Use the blockdev command to view and edit the read-ahead value. To view the current read-ahead value for a particular block device, run:
# blockdev -getra device
To modify the read-ahead value for that block device, run the following command. N represents the number of 512-byte sectors.
# blockdev -setra N device
Note that the value selected with the blockdev command will not persist between boots. We recommend creating a run level init.d script to set this value during boot.

7.1.3. File system maintenance

Discard unused blocks

Batch discard and online discard operations are features of mounted file systems that discard blocks which are not in use by the file system. These operations are useful for both solid-state drives and thinly-provisioned storage.

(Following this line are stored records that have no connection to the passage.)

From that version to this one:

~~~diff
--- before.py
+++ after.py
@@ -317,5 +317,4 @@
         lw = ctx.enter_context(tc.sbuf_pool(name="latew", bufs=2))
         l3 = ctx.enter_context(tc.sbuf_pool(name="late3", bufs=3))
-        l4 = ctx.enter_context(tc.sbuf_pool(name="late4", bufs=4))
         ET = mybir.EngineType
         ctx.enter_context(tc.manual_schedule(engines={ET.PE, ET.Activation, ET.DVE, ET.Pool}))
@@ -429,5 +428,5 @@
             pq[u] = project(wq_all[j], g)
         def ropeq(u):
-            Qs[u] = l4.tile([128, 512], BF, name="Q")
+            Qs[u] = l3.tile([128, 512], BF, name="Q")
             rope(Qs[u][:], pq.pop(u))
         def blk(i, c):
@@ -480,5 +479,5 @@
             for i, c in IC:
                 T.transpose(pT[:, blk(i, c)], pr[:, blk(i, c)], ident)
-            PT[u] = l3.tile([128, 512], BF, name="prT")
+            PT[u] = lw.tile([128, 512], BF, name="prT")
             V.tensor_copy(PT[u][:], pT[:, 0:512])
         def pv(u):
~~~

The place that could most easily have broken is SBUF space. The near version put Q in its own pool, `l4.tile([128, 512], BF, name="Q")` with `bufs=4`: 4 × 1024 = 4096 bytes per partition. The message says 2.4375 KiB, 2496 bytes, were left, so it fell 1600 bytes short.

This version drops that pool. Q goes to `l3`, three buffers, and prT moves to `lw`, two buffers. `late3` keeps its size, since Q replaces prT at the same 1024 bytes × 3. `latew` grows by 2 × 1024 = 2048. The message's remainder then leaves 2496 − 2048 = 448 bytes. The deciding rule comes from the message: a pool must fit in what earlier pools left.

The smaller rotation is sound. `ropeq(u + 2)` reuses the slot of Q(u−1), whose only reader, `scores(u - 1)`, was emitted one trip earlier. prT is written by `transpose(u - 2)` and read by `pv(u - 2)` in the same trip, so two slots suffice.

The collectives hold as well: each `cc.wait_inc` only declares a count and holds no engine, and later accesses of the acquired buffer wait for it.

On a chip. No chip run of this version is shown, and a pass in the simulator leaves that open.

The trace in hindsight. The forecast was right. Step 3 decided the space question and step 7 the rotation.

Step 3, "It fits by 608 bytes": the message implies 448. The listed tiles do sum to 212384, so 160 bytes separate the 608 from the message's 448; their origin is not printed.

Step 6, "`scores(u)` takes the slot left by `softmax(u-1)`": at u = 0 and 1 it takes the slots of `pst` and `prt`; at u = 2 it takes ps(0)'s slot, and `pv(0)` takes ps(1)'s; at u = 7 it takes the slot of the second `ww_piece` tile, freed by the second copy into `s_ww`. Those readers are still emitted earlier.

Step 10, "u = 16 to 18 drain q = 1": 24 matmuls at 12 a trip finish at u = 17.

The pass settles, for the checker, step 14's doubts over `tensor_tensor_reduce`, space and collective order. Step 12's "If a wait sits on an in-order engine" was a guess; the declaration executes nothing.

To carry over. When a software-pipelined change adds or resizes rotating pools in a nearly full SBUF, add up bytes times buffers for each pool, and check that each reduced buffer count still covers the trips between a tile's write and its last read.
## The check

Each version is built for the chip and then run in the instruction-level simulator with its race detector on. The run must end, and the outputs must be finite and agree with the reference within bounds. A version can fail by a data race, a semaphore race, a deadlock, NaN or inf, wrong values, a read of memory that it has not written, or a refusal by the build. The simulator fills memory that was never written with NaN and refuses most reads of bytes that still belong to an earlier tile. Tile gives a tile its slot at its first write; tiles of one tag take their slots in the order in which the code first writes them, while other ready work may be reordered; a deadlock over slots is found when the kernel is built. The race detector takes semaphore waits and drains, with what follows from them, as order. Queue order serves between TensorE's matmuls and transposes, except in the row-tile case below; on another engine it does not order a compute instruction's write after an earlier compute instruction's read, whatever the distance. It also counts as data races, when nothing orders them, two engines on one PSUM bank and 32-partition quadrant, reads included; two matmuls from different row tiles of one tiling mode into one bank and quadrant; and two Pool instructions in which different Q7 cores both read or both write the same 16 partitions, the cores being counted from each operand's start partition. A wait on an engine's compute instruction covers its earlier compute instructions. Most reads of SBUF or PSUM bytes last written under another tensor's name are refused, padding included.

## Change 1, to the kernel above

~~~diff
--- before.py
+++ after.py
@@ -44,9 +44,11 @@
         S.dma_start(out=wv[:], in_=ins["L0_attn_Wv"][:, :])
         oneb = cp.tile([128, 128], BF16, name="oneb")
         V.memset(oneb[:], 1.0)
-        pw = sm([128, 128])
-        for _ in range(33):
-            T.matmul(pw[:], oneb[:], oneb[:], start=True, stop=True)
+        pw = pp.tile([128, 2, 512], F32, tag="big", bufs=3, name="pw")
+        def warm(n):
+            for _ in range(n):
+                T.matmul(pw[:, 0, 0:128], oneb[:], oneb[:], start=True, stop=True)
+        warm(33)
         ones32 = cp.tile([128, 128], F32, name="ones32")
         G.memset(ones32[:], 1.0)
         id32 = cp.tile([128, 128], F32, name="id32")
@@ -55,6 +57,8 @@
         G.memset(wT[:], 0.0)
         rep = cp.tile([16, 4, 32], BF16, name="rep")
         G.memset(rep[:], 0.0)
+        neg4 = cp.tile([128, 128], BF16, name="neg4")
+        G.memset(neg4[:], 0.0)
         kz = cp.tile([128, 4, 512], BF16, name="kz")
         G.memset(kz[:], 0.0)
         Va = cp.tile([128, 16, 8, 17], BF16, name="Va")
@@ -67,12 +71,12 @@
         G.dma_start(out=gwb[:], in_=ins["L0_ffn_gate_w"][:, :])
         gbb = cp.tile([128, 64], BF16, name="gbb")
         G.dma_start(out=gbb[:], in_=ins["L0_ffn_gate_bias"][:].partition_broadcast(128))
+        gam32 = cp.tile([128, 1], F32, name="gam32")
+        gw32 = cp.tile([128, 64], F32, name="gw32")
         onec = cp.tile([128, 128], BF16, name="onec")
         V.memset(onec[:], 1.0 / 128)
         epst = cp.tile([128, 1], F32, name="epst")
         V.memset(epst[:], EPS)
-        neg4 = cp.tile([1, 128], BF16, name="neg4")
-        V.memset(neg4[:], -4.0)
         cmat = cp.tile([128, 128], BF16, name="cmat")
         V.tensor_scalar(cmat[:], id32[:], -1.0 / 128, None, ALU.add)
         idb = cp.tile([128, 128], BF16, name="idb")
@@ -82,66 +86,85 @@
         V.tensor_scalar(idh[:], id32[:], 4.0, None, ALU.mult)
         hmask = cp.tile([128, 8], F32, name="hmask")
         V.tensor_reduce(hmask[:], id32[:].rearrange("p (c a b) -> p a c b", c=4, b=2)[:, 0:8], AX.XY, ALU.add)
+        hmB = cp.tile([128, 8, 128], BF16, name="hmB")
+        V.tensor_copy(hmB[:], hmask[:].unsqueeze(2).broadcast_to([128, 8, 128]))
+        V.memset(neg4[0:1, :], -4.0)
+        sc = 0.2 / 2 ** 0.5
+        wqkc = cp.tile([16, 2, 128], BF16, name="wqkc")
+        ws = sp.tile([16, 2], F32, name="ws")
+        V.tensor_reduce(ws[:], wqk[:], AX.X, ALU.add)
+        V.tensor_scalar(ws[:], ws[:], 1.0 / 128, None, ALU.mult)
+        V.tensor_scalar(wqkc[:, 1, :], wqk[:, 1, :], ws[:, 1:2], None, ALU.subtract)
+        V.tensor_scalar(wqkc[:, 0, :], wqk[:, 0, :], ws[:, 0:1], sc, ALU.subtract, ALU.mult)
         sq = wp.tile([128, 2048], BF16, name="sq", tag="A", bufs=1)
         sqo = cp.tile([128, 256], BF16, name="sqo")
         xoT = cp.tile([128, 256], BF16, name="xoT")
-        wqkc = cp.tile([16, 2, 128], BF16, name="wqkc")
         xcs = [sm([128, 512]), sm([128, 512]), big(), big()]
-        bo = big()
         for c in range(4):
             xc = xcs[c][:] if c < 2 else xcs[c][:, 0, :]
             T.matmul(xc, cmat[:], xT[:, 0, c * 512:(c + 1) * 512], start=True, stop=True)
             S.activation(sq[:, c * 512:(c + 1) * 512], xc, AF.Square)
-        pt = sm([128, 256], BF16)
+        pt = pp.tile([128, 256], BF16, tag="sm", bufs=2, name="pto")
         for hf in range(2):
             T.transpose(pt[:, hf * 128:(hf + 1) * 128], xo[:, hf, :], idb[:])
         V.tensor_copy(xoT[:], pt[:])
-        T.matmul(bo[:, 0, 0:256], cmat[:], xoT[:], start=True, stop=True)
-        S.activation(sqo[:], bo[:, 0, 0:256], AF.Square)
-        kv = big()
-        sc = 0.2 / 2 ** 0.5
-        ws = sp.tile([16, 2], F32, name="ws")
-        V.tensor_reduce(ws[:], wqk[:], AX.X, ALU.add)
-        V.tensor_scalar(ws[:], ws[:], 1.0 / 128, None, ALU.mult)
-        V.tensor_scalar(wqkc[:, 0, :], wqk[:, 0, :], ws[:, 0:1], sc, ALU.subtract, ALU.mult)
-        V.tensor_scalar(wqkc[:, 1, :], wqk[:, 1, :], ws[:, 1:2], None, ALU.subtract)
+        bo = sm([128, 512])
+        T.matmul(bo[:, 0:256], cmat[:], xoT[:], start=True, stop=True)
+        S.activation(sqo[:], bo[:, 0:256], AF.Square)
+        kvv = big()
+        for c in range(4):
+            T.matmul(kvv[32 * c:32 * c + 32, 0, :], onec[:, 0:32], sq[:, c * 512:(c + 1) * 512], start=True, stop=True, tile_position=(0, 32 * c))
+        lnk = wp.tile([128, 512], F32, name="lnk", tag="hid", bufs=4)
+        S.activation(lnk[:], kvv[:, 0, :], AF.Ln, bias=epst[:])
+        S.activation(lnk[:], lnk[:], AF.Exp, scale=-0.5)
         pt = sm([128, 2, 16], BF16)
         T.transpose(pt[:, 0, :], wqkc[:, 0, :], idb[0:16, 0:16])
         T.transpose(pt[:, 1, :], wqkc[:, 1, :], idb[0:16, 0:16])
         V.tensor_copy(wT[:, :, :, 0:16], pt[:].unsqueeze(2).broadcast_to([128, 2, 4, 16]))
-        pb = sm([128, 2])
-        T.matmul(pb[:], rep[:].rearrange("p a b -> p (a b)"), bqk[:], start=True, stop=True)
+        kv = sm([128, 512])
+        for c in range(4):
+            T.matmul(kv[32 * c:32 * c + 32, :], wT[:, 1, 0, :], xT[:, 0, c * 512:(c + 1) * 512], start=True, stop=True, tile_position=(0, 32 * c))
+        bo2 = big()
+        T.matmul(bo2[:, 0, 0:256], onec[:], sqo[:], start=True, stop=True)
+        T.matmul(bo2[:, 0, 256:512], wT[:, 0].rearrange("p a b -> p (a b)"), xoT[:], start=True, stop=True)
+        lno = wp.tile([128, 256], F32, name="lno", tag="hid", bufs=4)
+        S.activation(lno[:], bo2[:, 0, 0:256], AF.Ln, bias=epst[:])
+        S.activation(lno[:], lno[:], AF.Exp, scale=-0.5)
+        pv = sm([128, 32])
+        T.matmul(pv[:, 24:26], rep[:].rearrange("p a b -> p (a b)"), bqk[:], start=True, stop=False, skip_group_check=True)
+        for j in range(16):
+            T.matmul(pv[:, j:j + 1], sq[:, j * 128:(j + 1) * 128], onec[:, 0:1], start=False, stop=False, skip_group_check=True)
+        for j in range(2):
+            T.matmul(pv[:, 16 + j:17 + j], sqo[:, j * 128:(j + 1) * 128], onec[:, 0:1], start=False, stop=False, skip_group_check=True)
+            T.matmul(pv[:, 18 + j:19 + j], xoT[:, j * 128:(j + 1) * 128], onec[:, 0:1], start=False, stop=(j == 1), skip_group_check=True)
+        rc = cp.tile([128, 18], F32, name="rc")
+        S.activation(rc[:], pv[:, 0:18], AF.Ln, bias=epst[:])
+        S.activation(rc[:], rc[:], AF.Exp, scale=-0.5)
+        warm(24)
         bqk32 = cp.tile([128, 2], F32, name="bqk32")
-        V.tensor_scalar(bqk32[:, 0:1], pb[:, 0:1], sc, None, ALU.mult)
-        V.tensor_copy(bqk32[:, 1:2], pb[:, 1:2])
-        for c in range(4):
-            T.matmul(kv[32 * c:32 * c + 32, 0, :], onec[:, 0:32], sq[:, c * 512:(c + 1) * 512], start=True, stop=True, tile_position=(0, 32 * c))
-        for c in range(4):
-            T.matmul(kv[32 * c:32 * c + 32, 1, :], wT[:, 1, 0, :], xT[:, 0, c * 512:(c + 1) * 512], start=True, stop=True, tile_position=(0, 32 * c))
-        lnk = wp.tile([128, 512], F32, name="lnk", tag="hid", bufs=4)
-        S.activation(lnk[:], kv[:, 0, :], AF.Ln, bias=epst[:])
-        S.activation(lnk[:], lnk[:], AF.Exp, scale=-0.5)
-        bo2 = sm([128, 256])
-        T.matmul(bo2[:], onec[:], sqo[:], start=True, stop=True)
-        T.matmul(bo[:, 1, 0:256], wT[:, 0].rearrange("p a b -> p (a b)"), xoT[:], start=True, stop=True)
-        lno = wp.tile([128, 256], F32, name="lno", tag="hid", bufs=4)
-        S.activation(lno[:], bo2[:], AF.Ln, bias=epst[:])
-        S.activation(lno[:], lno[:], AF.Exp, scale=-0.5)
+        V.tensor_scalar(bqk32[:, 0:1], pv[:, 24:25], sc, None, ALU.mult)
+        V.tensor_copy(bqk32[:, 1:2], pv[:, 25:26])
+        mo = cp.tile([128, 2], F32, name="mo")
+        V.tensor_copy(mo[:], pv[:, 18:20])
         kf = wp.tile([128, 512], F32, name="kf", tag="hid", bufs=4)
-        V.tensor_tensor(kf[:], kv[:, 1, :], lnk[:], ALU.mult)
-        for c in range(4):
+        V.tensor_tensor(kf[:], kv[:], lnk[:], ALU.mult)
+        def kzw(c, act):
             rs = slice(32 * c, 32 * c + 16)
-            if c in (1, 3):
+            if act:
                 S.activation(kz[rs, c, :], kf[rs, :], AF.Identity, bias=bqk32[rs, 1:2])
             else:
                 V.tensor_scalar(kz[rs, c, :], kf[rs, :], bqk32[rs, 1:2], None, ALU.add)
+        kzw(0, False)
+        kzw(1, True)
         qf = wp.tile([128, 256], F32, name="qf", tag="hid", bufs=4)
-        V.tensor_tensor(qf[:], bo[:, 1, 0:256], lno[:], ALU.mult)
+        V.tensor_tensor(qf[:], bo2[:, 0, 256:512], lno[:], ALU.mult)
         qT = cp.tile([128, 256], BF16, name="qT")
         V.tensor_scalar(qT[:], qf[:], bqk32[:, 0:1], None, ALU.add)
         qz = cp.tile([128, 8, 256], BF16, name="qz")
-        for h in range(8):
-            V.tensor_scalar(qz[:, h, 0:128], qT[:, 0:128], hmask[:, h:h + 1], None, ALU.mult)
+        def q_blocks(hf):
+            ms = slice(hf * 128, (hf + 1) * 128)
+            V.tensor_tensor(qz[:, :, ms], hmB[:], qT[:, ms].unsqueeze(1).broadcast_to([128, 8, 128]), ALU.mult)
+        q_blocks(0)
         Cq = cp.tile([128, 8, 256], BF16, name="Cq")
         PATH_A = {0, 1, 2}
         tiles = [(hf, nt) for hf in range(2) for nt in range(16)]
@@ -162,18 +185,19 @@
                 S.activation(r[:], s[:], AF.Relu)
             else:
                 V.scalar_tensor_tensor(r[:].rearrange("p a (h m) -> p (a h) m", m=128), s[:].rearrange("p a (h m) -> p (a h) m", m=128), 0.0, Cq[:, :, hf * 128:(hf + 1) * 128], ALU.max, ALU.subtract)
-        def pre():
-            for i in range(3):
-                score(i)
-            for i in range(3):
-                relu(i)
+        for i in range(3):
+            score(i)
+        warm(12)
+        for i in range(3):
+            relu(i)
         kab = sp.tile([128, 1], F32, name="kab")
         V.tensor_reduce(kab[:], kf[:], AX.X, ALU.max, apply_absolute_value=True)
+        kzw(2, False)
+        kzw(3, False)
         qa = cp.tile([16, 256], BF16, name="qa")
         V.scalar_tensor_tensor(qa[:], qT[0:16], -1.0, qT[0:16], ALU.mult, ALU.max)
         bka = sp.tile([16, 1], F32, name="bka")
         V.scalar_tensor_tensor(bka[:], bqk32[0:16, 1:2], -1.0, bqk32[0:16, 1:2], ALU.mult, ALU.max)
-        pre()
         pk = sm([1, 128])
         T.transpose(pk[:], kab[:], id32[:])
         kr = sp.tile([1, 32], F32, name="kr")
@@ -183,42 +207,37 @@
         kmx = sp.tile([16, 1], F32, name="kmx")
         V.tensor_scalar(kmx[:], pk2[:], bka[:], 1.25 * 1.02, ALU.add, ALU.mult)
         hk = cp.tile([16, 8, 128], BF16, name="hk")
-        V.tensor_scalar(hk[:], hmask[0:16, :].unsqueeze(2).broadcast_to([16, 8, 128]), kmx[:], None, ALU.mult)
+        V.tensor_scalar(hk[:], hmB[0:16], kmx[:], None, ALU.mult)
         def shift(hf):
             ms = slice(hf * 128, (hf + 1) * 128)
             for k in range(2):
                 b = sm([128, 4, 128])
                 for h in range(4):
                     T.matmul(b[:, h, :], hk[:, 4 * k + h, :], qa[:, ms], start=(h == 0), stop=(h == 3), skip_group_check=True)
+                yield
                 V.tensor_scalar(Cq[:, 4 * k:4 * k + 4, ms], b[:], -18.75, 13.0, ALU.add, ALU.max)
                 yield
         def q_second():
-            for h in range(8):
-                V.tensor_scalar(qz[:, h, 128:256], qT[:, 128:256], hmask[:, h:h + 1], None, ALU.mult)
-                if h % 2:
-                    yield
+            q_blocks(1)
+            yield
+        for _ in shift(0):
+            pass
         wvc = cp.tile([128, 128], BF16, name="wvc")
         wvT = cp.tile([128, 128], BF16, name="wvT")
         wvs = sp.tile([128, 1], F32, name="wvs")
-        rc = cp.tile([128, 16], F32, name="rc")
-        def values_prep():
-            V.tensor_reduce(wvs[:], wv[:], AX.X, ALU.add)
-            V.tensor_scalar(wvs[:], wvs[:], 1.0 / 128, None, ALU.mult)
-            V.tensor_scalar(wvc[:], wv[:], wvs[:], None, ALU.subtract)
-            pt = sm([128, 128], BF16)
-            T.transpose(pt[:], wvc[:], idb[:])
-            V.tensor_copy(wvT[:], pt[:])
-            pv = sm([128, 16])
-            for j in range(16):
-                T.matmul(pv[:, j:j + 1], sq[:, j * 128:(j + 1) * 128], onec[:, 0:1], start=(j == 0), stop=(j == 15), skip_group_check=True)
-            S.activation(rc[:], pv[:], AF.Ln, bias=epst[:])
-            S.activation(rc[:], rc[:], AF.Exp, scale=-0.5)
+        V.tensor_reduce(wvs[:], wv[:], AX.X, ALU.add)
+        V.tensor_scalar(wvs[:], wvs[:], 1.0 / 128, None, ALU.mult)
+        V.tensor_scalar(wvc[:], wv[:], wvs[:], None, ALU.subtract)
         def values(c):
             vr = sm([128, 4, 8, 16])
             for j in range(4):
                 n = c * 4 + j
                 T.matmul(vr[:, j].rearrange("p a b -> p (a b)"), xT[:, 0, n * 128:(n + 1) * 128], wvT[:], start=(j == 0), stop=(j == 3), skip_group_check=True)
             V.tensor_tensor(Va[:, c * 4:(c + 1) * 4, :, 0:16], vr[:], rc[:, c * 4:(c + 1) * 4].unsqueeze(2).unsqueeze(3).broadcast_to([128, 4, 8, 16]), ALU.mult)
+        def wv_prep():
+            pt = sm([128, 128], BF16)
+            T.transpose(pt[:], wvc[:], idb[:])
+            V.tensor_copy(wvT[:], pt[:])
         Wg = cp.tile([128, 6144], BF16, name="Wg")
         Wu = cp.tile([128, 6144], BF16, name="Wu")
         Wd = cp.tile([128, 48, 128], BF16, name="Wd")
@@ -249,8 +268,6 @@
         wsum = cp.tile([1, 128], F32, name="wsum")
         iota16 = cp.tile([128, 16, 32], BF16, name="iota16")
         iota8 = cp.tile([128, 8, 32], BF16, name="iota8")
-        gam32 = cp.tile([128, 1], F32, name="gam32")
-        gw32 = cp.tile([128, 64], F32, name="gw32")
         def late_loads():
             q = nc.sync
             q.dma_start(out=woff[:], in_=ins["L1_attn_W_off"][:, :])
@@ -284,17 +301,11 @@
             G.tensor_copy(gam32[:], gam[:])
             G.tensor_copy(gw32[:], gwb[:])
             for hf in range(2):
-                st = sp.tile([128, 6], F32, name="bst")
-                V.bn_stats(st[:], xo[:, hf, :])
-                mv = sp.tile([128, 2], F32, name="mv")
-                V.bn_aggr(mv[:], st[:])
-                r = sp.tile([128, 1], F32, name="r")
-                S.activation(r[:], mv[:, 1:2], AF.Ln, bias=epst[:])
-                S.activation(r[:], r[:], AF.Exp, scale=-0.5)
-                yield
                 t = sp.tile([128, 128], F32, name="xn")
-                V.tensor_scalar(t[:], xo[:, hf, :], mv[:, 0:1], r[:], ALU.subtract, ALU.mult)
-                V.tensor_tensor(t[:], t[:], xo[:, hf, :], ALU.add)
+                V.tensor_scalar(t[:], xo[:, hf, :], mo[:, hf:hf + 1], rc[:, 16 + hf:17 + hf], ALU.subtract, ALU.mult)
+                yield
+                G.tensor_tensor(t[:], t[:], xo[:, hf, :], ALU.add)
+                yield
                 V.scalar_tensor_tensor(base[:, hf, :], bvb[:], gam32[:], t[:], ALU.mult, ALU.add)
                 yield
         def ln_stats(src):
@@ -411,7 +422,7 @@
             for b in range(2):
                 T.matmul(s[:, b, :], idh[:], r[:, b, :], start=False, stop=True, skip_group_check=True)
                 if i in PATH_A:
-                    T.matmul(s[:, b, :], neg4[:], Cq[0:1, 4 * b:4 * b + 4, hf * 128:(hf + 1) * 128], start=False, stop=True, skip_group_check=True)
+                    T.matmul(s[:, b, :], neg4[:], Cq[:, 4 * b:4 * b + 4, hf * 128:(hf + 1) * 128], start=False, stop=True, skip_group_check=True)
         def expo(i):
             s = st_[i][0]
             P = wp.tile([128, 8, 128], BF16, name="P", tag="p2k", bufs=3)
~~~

Batch discard operations are run explicitly by the user with the fstrim command. This command discards all unused blocks in a file system that match the user's criteria. Both operation types are supported for use with the XFS and ext4 file systems in Red Hat Enterprise Linux 6.2 and later as long as the block device underlying the file system supports physical discard operations. Physical discard operations are supported if the value of /sys/block/device/queue/discard_max_bytes is not zero.
Online discard operations are specified at mount time with the -o discard option (either in /etc/fstab or as part of the mount command), and run in realtime without user intervention. Online discard operations only discard blocks that are transitioning from used to free. Online discard operations are supported on ext4 file systems in Red Hat Enterprise Linux 6.2 and later, and on XFS file systems in Red Hat Enterprise Linux 6.4 and later.
Red Hat recommends batch discard operations unless the system's workload is such that batch discard is not feasible, or online discard operations are necessary to maintain performance.

7.1.4. Application Considerations

Pre-allocation

The ext4, XFS, and GFS2 file systems support efficient space pre-allocation via the fallocate(2) glibc call. In cases where files may otherwise become badly fragmented due to write patterns, leading to poor read performance, space preallocation can be a useful technique. Pre-allocation marks disk space as if it has been allocated to a file, without writing any data into that space. Until real data is written to a pre-allocated block, read operations will return zeroes.